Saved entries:

------------------------------------

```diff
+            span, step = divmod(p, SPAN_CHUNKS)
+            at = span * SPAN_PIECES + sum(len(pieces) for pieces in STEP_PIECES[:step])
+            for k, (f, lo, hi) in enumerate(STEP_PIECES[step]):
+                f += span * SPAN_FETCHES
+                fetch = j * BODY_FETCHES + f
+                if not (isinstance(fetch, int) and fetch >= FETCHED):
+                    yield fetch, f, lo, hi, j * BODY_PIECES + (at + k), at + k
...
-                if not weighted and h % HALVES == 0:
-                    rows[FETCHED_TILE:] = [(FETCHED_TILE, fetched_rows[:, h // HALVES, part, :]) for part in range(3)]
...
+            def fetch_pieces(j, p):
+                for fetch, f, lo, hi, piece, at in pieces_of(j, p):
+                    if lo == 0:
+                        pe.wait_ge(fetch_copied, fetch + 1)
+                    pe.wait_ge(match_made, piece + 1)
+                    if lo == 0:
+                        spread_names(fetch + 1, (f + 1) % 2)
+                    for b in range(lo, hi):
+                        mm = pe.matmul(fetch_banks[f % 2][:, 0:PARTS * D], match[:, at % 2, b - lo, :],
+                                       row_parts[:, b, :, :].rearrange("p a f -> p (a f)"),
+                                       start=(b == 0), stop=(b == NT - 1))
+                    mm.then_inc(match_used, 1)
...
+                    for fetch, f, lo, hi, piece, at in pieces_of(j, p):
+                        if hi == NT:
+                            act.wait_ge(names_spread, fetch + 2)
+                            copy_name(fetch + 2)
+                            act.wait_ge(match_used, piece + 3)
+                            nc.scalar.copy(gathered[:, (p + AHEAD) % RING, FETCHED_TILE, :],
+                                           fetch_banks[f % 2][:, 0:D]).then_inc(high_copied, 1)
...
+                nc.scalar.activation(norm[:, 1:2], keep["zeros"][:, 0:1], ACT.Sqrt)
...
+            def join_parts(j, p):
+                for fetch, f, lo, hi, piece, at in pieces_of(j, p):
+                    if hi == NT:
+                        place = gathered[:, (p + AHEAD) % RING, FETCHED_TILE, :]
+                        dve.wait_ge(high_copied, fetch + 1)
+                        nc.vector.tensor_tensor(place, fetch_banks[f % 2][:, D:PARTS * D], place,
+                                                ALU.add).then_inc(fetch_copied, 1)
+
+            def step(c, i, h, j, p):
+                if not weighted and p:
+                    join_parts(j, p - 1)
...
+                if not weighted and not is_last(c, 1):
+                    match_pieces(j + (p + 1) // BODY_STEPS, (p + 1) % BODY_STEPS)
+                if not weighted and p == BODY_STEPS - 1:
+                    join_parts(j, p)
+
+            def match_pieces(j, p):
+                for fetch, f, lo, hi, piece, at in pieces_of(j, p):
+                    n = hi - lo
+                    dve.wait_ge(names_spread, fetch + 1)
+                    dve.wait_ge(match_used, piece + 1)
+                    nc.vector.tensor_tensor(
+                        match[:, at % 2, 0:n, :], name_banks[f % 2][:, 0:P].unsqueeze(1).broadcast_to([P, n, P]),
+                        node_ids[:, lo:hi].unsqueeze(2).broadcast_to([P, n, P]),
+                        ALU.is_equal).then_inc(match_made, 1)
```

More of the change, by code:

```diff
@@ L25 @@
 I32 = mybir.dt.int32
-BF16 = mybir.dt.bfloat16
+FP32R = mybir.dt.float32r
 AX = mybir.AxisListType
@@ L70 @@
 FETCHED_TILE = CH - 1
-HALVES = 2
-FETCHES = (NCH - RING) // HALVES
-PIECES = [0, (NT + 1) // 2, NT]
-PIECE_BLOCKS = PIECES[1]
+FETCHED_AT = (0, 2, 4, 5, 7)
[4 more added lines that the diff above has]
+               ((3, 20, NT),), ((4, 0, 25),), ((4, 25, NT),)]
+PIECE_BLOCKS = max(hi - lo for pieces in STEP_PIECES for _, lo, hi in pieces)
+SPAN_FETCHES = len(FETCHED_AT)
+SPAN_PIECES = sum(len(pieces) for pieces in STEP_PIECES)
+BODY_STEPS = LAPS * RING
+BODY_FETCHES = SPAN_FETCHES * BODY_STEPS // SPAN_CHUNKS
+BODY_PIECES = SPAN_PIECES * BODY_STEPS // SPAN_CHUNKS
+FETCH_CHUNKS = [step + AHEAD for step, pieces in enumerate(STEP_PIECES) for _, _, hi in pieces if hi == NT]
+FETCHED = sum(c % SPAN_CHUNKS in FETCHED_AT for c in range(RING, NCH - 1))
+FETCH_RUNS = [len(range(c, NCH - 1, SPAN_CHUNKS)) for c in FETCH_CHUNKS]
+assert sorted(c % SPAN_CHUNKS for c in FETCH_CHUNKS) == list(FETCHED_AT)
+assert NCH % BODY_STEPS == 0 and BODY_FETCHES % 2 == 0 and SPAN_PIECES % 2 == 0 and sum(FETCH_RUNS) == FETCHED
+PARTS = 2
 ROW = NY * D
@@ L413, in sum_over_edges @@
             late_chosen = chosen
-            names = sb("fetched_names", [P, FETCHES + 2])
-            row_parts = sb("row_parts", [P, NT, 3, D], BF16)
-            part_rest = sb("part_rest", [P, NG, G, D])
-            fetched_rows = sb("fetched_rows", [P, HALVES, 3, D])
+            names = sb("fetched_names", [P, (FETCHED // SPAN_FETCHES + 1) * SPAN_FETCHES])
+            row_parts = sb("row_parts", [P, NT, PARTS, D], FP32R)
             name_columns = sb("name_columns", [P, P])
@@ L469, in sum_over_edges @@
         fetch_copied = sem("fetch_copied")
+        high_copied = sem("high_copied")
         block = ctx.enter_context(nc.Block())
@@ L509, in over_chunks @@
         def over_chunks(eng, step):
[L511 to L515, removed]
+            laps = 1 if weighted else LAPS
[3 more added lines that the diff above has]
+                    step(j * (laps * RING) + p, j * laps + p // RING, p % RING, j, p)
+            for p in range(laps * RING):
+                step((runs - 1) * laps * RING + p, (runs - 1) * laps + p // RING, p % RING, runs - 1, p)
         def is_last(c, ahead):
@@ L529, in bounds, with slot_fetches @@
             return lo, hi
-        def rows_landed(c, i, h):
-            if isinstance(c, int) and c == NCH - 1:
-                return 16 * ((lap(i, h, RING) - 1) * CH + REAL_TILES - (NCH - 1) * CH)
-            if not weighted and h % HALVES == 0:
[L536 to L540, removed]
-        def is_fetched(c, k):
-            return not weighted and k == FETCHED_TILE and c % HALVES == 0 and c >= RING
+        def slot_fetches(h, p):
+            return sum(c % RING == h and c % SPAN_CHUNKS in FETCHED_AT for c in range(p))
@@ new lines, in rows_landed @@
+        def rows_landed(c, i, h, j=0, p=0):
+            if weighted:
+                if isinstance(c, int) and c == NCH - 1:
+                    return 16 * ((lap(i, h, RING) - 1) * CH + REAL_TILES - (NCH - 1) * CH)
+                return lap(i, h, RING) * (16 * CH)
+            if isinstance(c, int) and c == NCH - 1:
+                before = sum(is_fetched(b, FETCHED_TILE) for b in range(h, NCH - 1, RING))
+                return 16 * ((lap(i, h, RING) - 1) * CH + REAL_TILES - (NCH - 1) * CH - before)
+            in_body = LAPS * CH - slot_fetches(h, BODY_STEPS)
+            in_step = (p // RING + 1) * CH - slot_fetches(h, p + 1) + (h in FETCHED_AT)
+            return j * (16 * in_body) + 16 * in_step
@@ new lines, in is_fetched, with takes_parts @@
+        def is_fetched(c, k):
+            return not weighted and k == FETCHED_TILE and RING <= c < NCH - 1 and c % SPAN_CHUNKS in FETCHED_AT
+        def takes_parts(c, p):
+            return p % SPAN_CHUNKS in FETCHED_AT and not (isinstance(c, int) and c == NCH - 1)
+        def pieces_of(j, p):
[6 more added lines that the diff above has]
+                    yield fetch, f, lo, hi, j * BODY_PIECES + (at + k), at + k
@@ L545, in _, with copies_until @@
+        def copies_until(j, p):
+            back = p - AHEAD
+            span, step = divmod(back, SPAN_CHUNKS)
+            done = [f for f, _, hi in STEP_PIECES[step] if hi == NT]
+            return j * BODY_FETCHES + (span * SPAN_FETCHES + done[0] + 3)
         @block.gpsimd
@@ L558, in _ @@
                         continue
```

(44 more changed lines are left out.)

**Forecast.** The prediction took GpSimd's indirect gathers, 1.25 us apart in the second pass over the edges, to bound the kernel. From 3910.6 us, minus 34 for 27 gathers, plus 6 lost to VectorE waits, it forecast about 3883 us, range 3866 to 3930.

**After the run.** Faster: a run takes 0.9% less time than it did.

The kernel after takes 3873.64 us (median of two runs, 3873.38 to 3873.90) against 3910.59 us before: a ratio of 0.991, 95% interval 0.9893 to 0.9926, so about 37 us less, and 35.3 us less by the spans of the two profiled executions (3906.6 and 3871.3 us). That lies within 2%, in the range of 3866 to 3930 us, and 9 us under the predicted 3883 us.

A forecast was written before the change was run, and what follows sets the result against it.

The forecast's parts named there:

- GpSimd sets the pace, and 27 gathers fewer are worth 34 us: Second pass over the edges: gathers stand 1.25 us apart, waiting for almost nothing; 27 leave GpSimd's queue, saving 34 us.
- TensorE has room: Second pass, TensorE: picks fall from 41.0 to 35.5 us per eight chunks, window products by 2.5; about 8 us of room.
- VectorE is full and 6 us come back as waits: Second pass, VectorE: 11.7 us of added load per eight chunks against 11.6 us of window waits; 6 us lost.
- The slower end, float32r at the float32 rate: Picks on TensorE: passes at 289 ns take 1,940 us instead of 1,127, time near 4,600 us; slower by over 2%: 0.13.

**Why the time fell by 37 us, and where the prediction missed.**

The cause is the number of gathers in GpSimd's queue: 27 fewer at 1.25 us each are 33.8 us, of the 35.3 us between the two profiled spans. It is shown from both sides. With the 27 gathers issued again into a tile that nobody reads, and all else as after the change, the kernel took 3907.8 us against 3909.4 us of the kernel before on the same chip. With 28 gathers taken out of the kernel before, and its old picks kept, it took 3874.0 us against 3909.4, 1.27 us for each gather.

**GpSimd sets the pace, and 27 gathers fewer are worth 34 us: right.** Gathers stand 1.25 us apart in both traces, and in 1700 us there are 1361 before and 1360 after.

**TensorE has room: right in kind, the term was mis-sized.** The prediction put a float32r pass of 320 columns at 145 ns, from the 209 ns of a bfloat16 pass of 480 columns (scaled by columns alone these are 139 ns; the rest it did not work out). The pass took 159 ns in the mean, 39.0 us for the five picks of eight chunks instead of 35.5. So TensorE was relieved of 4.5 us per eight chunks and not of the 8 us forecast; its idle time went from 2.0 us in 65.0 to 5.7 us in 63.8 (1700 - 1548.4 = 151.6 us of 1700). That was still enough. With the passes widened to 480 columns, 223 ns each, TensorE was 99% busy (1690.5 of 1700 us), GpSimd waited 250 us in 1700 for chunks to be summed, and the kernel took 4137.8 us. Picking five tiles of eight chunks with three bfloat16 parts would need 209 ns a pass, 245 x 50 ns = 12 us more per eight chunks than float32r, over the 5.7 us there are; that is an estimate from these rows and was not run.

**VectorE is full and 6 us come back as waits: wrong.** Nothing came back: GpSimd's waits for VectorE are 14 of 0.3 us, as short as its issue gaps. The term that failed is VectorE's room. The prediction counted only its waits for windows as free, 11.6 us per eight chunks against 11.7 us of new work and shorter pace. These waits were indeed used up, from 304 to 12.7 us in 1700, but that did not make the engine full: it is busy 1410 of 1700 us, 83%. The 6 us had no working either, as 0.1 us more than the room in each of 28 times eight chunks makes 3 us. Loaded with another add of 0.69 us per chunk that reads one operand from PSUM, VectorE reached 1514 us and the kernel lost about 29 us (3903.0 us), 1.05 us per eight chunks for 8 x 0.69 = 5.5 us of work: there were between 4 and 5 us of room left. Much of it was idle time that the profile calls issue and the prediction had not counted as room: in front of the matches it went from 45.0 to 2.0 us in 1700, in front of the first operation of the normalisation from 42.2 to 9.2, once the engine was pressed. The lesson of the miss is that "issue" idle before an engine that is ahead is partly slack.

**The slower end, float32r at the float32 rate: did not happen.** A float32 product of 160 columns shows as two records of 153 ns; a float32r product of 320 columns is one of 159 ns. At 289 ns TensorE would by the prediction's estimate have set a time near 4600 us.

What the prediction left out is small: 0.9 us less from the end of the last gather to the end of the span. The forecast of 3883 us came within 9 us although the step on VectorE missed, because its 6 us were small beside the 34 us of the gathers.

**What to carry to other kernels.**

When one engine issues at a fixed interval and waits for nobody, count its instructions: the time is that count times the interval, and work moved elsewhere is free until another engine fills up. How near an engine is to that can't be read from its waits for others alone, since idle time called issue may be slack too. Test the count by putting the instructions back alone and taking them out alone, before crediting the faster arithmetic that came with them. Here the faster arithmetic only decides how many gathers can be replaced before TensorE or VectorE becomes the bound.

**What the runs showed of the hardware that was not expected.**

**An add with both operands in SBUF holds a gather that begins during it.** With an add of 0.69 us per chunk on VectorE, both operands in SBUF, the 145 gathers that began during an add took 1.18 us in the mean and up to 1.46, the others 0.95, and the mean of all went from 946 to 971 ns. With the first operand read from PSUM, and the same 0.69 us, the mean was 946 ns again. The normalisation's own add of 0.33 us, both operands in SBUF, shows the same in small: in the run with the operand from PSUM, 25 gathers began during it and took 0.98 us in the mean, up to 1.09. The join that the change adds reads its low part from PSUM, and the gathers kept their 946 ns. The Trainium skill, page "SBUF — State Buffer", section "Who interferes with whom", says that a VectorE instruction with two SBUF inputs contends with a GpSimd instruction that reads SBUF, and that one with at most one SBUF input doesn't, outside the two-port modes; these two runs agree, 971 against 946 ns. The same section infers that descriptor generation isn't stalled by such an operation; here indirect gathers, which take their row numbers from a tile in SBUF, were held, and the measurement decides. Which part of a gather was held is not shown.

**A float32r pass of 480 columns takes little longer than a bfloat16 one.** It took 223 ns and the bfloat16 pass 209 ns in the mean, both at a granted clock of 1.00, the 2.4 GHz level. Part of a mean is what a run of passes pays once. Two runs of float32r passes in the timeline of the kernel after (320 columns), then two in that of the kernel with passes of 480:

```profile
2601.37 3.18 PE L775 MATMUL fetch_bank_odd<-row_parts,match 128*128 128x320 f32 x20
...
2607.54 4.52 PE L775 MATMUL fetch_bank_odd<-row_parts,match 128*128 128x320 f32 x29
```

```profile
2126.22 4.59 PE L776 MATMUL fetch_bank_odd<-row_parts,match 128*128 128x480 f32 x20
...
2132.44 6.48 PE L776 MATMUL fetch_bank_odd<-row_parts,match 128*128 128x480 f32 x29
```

------------------------------------

ASSIGNMENT: Looking at the entries, how many lines contain the string "mybir"? The answer is that number alone.

RESULT OF THE TASK: 4